Post VP shunt with Pseudocyst 

Ventriculoperitoneal (VP) shunt placement is one of the most commonly performed procedures in neurosurgery. One rare complication is the formation of an abdominal pseudocyst, which can cause shunt malfunction. It may happen due to inflammatory process, ranging from an infectious cause or to a hypersensitivity reaction to the composition of the shunt catheter, leading to malabsorption of CSF.

Abdominal pseudocyst (APC) formation is a rare complication with reports in literature varying from 0.25% to 10%. Pseudocysts are usually found in the pediatric population, which may be due to the increased incidence of hydrocephalus in children. Some are benign and cause no symptoms whereas some can result in significant abdominal pain and even malfunction of the shunt system.

With regard to abdominal pseudocysts, the presentation can be more variable. Abdominal pain is often the chief complaint in most patients, accompanied by nausea and vomiting, there may be absence of neurological signs.

The diagnosis of pseudocysts may be made by abdomen ultrasound and is most accurately made by a contrast CT scan of the abdomen.

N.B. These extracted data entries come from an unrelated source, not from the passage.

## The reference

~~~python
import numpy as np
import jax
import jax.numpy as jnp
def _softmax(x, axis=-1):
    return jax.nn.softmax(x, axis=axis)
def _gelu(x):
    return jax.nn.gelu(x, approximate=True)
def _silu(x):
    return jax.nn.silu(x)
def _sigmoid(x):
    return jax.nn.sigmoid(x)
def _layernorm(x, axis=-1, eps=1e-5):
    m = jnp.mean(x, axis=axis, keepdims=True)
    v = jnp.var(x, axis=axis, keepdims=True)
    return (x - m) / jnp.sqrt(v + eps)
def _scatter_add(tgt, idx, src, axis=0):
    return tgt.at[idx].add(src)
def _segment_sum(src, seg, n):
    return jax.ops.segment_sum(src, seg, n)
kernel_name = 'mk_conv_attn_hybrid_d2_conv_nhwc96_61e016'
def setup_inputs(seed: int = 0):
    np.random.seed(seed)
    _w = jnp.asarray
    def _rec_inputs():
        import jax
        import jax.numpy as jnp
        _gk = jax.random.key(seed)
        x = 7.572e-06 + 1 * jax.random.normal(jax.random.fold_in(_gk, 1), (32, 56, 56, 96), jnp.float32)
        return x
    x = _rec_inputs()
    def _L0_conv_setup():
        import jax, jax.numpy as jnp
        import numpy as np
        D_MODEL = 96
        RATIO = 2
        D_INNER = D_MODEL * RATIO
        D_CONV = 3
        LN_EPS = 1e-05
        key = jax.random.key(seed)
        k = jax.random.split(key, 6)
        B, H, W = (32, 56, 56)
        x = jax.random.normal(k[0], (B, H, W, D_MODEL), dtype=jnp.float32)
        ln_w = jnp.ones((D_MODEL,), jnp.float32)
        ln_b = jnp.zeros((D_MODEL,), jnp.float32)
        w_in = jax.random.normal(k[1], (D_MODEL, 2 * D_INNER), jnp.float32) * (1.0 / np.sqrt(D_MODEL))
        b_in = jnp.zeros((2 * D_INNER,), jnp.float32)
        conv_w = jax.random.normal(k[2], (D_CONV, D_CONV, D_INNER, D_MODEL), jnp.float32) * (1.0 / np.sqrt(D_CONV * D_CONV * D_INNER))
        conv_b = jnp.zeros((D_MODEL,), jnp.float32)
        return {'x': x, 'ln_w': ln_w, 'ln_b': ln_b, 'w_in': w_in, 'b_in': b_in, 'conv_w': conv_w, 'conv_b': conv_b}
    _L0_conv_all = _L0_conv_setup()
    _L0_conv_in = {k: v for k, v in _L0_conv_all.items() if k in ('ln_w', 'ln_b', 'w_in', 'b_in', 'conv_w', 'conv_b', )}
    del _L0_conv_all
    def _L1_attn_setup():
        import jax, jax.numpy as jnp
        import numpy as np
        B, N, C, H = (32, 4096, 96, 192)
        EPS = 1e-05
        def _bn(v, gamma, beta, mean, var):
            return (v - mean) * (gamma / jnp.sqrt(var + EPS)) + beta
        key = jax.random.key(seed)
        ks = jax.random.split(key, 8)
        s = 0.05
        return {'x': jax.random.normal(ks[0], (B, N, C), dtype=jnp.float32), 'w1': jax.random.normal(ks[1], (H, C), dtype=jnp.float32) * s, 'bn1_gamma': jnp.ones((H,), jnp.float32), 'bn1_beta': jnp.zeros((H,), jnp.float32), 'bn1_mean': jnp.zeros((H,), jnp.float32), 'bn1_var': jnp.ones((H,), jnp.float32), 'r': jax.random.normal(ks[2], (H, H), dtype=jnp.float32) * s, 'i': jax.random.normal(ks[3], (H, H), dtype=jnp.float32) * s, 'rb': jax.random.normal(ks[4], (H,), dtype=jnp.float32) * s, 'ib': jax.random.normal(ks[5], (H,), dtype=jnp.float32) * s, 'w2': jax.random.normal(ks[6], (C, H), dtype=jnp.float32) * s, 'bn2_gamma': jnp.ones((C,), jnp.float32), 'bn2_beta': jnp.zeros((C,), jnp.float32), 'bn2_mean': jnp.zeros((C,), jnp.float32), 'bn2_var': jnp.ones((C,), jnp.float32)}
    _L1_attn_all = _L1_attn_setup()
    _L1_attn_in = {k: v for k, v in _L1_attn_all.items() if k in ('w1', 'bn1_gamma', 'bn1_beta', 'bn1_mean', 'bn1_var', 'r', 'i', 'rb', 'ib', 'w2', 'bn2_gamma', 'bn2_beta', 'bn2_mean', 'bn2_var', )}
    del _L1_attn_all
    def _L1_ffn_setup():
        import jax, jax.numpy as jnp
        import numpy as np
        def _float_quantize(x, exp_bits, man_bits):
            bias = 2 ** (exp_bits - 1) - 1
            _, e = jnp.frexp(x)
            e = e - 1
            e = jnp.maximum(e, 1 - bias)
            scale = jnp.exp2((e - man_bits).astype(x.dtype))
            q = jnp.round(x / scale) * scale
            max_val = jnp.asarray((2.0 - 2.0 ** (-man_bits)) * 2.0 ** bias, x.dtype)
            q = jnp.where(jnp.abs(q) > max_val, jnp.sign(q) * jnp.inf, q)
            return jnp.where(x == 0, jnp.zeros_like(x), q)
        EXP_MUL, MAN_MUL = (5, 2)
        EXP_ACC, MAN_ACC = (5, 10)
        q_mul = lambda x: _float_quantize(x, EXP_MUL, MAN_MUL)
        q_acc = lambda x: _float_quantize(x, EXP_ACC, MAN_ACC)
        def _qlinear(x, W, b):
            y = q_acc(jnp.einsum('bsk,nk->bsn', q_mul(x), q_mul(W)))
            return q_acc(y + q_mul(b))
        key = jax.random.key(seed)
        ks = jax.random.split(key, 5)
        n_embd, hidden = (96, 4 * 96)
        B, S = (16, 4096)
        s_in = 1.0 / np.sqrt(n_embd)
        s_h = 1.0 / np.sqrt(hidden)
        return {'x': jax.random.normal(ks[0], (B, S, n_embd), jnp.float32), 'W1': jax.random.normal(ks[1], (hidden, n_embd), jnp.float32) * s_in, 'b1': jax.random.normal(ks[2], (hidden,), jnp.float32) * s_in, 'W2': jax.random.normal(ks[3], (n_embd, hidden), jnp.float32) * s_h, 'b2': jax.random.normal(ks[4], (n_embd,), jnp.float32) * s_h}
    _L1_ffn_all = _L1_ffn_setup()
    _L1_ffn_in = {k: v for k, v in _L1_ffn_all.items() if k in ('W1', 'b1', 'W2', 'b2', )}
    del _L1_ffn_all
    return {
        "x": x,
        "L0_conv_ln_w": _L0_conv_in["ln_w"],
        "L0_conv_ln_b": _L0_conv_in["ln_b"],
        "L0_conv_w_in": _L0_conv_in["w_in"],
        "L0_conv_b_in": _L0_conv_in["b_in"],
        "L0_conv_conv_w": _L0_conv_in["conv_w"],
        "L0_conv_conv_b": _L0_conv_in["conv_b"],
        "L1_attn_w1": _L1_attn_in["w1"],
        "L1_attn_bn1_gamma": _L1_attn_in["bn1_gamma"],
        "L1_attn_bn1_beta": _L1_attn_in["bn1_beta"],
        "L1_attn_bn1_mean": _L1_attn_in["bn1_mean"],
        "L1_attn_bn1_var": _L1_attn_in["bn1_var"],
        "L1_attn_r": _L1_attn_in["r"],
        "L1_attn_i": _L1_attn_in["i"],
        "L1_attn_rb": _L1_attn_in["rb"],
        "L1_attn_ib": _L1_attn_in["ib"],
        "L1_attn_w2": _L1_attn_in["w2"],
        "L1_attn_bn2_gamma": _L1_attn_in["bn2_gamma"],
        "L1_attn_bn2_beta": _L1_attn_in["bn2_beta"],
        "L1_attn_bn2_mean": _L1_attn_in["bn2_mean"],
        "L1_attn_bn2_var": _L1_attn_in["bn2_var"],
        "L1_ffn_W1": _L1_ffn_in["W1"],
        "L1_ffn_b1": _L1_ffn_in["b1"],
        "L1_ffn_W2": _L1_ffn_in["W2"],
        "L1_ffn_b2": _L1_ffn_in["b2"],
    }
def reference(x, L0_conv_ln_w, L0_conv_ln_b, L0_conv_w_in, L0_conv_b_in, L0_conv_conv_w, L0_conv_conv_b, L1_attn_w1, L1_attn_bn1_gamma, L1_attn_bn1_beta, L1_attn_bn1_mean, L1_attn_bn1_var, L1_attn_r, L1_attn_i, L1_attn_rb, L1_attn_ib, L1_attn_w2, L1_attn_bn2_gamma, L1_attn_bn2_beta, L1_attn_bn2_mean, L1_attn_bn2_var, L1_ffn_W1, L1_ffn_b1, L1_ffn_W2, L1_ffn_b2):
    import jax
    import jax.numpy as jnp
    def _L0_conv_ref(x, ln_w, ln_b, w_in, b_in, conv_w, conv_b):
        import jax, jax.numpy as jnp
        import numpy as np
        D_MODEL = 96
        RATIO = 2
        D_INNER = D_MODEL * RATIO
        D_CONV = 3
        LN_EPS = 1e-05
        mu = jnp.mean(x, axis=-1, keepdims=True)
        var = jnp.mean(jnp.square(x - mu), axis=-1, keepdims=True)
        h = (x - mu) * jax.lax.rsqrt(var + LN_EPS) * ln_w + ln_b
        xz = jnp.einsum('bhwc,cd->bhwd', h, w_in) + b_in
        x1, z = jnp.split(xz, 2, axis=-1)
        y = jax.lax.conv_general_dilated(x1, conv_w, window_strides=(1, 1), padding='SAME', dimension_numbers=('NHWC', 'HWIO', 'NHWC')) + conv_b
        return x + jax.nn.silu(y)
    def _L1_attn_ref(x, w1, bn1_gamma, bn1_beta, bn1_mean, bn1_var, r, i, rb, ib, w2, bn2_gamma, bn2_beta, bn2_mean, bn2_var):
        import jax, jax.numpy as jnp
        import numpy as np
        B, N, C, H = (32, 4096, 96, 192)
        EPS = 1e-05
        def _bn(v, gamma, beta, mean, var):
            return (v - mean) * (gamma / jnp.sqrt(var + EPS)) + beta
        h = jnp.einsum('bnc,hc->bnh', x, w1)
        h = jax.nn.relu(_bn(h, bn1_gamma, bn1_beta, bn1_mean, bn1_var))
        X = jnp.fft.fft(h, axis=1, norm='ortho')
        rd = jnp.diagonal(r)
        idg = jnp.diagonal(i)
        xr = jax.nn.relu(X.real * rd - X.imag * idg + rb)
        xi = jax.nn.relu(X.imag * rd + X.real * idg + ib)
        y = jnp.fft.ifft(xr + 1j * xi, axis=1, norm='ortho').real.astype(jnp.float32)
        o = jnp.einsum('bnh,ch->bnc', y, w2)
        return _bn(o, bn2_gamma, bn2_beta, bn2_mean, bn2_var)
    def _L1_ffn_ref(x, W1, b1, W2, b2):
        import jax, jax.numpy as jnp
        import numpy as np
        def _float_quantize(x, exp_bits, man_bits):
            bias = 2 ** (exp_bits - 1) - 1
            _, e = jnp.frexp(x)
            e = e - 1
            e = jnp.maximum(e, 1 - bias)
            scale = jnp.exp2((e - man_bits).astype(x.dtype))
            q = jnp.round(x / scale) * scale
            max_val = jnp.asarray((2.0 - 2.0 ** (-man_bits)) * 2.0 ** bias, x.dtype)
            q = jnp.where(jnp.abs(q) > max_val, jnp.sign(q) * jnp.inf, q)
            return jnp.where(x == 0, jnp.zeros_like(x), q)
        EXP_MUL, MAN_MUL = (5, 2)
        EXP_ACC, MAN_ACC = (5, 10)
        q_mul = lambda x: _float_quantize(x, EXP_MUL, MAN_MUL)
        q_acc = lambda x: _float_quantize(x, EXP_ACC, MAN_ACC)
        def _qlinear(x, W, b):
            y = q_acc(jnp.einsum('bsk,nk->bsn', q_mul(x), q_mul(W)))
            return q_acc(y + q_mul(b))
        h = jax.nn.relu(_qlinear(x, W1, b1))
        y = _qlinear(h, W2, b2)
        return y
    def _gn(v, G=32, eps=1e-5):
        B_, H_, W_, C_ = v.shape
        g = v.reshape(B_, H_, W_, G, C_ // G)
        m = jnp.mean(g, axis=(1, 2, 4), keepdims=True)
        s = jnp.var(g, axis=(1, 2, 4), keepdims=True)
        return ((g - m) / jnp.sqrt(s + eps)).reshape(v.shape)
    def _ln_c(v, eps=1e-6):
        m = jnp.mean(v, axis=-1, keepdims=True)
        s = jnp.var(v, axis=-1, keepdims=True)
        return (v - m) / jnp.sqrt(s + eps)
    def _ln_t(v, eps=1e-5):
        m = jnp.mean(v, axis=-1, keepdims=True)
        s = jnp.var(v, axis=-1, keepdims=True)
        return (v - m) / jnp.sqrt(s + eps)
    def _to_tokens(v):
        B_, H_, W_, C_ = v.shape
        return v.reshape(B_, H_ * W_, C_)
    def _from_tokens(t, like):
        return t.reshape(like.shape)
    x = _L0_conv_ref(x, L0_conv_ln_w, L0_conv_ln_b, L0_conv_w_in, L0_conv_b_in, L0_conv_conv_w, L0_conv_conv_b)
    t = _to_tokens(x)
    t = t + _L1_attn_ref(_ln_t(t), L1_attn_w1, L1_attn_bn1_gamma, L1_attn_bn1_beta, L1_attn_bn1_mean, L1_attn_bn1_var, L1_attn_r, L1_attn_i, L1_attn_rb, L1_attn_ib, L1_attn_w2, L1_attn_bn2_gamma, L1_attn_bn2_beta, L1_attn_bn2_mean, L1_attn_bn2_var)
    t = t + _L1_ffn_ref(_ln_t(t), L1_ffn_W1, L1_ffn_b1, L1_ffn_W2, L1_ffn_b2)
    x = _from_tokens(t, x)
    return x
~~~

Treatment of pseudocysts is highly variable and the method of treatment should be tailored to the overall clinical picture. Treatment options include percutaneous drainage of the pseudocyst with distal repositioning of peritoneal catheter (open or laparoscopic), placement of distal catheter in an alternative location such as the contralateral abdomen, the pleural space or the right atrium.